(Beginning of Material for the task)

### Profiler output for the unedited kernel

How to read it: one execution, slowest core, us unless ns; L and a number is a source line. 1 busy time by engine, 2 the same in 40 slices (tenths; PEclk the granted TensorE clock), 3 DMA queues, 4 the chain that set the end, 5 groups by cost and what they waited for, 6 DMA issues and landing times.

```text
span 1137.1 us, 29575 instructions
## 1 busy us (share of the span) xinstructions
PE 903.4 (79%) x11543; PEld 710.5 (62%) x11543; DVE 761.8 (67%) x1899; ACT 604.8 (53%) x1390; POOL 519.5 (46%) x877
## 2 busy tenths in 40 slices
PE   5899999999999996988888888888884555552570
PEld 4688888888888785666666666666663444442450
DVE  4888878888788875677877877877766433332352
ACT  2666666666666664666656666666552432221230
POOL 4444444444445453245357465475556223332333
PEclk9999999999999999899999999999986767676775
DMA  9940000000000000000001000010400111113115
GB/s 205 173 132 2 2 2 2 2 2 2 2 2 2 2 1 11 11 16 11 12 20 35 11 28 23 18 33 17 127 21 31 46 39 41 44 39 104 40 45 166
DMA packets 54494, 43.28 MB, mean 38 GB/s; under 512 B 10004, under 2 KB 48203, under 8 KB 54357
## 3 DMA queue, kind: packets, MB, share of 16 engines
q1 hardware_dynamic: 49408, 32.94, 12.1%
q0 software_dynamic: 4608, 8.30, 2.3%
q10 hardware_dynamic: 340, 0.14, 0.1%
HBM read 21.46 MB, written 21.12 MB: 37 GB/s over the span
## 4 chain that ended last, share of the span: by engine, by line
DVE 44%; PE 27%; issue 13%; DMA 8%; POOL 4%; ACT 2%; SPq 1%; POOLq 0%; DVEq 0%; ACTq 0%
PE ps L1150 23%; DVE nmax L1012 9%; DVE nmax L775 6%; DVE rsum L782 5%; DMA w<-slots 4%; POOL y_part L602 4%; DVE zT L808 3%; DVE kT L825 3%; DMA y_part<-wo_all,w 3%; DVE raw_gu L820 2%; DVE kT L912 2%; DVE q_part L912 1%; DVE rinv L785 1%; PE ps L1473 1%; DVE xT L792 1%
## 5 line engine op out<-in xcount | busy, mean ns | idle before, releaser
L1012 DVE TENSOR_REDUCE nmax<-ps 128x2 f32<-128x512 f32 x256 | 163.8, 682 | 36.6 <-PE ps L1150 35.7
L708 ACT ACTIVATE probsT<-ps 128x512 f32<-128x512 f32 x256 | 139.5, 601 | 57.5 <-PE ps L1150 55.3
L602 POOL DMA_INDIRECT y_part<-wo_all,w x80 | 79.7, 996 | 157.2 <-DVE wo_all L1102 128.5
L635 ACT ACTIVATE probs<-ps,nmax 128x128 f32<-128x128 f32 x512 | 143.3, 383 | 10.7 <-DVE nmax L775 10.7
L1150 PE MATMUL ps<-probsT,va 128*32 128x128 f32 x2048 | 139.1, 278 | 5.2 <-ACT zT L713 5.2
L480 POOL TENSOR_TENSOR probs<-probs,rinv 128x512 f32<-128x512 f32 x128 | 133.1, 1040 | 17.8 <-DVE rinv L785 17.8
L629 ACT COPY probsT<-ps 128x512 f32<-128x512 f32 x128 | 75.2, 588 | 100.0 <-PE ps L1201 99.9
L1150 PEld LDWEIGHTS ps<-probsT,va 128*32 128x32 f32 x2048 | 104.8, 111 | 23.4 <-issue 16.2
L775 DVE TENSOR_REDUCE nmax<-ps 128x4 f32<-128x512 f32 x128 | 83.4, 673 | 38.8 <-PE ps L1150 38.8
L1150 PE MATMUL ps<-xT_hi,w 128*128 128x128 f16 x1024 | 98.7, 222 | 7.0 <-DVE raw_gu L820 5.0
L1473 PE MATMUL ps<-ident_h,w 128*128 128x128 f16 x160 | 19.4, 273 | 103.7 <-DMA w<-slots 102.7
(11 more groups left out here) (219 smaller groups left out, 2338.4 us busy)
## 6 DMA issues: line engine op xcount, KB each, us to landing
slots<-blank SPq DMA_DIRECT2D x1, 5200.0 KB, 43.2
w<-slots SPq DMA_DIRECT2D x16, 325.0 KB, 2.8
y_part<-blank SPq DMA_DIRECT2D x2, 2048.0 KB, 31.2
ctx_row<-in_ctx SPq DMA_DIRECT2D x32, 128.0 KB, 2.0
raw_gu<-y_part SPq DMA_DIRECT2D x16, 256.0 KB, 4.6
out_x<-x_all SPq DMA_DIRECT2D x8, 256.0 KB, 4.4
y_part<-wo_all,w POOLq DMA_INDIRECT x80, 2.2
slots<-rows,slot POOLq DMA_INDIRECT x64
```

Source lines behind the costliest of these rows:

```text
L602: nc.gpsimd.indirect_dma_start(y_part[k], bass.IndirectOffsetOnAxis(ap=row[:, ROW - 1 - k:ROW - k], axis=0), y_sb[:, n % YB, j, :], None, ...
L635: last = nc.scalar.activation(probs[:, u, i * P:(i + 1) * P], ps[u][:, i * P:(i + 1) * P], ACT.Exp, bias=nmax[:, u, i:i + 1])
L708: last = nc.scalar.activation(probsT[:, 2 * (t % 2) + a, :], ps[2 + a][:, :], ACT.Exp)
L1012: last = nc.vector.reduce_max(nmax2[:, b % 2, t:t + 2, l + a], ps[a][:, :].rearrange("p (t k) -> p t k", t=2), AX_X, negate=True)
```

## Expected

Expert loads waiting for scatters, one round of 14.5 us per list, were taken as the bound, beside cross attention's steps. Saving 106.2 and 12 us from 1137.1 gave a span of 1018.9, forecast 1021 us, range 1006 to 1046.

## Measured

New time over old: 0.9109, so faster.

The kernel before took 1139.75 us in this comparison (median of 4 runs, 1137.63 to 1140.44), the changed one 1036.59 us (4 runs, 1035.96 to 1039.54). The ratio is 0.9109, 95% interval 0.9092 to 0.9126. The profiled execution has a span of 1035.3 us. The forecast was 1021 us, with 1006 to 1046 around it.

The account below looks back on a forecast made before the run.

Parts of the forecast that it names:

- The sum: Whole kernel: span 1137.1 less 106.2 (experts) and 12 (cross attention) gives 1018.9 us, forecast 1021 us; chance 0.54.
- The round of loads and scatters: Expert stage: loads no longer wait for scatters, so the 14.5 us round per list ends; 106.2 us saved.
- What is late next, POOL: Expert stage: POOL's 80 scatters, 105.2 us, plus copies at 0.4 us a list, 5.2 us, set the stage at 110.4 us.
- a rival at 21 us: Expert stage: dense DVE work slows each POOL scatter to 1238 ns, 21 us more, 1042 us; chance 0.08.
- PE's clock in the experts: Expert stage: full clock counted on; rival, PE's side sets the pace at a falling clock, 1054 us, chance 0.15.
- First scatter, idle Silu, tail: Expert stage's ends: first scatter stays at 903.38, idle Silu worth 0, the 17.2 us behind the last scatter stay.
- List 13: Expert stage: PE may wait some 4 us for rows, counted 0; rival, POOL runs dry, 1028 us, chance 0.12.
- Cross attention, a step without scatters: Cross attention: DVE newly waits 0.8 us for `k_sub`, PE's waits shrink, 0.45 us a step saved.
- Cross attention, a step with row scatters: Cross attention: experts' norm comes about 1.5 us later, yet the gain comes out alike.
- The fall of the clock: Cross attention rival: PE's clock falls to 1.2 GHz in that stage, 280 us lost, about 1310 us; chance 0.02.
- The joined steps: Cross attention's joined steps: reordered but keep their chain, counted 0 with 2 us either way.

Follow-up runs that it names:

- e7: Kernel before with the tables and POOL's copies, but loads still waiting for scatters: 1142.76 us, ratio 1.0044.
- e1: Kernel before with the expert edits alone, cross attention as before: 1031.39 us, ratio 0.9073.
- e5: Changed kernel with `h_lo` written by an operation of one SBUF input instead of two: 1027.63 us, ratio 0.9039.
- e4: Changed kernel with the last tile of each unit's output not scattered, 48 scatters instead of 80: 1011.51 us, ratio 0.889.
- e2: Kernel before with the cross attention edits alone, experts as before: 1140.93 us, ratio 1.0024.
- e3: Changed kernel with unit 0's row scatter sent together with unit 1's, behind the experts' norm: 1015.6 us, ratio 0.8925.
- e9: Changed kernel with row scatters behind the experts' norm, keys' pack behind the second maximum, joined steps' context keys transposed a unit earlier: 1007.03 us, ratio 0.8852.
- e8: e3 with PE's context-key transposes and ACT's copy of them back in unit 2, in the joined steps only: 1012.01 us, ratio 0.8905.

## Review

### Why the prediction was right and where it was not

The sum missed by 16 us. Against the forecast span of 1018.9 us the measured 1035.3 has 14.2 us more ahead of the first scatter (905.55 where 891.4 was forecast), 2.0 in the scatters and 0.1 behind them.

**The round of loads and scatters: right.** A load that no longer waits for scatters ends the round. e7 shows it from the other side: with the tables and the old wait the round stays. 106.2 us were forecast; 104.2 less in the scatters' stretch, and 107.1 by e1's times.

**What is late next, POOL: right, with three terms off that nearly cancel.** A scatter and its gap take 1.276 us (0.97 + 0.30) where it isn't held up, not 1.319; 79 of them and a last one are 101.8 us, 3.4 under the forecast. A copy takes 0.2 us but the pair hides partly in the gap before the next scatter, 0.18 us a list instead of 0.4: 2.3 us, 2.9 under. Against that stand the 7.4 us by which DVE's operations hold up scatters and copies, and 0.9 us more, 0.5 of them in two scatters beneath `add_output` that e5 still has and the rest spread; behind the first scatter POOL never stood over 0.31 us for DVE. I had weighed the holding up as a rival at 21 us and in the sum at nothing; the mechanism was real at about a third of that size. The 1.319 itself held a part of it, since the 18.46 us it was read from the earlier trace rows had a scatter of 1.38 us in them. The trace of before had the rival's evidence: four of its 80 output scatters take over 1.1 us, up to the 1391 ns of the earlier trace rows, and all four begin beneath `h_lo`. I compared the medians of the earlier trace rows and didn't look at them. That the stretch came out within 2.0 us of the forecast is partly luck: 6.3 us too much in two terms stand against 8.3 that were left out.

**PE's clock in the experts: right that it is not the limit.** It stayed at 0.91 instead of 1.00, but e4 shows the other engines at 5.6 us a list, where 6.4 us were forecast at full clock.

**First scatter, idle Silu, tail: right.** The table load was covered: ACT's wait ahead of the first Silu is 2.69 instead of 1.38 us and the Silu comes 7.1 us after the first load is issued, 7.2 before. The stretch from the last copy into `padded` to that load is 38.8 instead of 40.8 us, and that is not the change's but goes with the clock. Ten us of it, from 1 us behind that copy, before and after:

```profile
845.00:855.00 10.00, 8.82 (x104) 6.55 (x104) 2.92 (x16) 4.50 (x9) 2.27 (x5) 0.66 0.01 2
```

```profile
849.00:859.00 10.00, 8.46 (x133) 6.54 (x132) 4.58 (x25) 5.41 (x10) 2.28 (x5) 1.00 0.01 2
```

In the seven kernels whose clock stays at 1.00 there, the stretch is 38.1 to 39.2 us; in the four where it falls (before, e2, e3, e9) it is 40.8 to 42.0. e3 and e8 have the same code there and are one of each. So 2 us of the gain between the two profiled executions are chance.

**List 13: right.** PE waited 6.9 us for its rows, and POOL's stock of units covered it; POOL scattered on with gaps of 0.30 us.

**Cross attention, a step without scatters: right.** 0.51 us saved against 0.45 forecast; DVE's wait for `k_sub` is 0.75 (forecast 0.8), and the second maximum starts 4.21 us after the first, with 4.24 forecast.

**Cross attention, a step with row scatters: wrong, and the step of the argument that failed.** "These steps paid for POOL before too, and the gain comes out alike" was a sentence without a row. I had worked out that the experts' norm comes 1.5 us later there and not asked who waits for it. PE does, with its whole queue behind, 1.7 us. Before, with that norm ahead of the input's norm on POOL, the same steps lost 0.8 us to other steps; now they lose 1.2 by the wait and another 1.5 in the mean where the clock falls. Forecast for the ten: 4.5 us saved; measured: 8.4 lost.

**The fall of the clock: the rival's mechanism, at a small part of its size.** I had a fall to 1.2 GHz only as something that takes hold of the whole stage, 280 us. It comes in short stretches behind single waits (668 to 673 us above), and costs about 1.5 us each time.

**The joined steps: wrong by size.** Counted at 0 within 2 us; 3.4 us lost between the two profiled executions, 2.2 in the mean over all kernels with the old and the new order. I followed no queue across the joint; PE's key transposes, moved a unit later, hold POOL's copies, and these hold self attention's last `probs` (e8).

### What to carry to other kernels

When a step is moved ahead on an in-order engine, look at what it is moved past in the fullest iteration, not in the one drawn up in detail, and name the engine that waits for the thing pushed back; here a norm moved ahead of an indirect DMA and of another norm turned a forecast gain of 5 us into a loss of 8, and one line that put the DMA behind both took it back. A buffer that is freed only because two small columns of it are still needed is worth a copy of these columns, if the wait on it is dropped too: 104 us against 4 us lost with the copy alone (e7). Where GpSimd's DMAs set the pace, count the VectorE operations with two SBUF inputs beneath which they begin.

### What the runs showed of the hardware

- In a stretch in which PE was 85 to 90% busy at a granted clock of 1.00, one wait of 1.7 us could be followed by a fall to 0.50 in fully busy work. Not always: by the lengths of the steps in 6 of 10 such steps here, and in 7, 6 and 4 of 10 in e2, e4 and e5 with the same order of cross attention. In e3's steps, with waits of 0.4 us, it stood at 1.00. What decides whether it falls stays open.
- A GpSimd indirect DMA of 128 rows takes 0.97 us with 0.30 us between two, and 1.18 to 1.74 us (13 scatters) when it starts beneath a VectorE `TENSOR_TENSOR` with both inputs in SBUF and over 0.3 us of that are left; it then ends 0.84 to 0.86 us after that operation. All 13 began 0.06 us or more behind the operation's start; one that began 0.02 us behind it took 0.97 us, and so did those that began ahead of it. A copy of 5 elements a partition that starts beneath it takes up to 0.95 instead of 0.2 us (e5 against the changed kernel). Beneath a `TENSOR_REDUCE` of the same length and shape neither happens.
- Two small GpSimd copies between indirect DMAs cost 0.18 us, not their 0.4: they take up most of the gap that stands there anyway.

(End of Material for the task)

> **Assignment**
From the entries above, copy every line where the word "without" shows up.

> **Response area**
- Cross attention, a step without scatters: Cross attention: DVE newly waits 0.8 us for `k_sub`, PE's waits shrink, 0.45 us a step saved.
**Cross attention, a step without scatters: right.** 0.51 us saved against 0.45 forecast; DVE's wait for `k_sub` is 0.75 (forecast 0.8), and the second maximum starts 4.21 us after the first, with 4.24 forecast.
**Cross attention, a step with row scatters: wrong, and the step of the argument that failed.** "These steps paid for POOL before too, and the gain comes out alike" was a sentence without a row. I had worked out that the experts' norm comes 1.5 us later there and not asked who waits for it. PE does, with its whole queue behind, 1.7 us. Before, with that norm ahead of the input's norm on POOL, the same steps lost 0.8 us to other steps; now they lose 1.2 by the wait and another 1.5 in the mean where the clock falls. Forecast for the ten: 4.5 us saved; measured: 8.4 lost.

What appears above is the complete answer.